** What needs to be done **
Extract the lines from the first line of the records below through the line containing "- SP stores", inclusive, and reproduce them exactly as written.

===== Dataset excerpts =====

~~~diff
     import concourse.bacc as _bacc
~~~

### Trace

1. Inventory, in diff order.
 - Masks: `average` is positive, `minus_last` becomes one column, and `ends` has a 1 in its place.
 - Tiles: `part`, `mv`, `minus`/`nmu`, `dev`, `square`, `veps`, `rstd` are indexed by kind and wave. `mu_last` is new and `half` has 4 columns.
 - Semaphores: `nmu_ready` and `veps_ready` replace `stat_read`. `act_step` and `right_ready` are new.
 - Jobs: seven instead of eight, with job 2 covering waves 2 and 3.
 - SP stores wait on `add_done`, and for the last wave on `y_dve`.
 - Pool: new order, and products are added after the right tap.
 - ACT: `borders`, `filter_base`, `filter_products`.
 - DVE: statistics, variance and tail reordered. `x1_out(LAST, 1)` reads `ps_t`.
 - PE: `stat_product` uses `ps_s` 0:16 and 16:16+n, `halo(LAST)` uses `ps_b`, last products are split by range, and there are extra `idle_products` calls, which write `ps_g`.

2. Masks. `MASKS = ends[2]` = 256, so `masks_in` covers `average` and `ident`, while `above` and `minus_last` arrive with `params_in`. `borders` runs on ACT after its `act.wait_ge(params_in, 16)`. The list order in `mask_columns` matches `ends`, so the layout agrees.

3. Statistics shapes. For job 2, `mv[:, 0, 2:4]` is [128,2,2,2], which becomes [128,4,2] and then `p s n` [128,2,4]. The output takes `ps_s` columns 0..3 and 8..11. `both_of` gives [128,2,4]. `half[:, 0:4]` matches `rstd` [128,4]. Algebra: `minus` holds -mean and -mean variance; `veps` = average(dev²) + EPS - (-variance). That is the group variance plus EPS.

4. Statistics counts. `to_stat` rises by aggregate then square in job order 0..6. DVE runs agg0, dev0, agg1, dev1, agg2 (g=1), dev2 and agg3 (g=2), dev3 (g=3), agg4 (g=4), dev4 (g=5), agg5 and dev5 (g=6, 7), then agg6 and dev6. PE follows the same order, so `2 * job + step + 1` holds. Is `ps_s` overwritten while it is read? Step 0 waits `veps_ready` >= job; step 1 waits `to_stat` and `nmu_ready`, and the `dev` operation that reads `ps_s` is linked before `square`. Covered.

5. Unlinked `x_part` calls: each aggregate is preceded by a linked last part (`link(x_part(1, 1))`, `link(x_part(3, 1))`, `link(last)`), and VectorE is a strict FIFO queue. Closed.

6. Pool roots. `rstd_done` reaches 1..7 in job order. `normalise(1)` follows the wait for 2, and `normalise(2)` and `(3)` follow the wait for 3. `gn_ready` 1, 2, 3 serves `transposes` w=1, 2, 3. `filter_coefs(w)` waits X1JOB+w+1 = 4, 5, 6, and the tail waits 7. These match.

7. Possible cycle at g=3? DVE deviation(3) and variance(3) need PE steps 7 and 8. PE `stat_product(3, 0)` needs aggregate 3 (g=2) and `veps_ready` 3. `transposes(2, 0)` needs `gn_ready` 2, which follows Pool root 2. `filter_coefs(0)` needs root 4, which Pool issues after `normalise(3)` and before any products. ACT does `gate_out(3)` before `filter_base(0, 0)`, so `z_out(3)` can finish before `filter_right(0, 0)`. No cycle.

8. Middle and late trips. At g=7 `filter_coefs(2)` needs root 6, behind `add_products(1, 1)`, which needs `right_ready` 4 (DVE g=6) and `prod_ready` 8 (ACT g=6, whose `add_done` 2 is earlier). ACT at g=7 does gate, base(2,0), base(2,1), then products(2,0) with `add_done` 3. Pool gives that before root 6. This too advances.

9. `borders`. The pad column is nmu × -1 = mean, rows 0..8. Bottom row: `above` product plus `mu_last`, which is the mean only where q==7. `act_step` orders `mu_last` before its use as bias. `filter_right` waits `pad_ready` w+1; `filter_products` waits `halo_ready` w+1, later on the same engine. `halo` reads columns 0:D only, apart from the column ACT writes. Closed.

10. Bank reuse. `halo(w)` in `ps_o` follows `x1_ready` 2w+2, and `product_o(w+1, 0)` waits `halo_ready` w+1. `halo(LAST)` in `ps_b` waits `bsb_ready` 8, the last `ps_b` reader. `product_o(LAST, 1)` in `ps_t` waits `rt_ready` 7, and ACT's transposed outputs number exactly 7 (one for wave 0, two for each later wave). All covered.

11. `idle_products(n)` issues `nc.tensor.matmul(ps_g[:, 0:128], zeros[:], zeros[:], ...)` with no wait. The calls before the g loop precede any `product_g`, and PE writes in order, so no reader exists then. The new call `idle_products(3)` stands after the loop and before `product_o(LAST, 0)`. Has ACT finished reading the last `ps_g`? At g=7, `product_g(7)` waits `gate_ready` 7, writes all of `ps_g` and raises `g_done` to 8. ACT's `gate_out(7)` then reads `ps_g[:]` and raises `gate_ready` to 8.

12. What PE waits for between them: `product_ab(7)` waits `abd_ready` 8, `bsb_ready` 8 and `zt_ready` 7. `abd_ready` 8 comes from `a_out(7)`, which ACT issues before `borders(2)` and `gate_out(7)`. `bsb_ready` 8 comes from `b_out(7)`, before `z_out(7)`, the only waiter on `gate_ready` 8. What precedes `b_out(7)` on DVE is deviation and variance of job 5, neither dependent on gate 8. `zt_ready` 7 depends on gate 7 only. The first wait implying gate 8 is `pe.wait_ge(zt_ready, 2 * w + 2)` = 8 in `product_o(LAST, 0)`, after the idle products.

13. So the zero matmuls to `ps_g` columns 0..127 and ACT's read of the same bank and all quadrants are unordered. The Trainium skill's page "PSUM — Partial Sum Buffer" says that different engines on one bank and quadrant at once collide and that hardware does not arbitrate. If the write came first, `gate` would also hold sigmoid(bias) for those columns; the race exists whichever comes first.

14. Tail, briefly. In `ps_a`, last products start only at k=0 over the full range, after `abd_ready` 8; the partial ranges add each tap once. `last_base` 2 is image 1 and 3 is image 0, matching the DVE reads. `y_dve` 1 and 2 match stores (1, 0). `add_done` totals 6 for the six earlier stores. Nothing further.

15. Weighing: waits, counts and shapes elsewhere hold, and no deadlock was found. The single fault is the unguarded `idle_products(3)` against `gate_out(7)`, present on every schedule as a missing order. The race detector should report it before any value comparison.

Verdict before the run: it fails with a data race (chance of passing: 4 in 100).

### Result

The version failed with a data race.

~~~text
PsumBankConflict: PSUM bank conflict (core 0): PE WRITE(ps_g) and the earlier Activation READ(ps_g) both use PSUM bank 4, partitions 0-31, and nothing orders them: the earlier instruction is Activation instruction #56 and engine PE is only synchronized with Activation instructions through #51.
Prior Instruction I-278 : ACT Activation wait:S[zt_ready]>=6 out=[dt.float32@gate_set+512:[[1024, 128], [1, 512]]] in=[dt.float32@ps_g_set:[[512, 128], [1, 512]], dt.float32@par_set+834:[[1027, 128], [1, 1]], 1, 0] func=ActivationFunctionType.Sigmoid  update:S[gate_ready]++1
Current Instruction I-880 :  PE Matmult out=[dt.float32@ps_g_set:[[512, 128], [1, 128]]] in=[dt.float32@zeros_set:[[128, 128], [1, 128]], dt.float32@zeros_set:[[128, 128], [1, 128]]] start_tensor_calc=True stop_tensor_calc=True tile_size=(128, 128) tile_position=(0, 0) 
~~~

=====

** Answer space **
~~~diff
     import concourse.bacc as _bacc
~~~

### Trace

1. Inventory, in diff order.
 - Masks: `average` is positive, `minus_last` becomes one column, and `ends` has a 1 in its place.
 - Tiles: `part`, `mv`, `minus`/`nmu`, `dev`, `square`, `veps`, `rstd` are indexed by kind and wave. `mu_last` is new and `half` has 4 columns.
 - Semaphores: `nmu_ready` and `veps_ready` replace `stat_read`. `act_step` and `right_ready` are new.
 - Jobs: seven instead of eight, with job 2 covering waves 2 and 3.
 - SP stores wait on `add_done`, and for the last wave on `y_dve`.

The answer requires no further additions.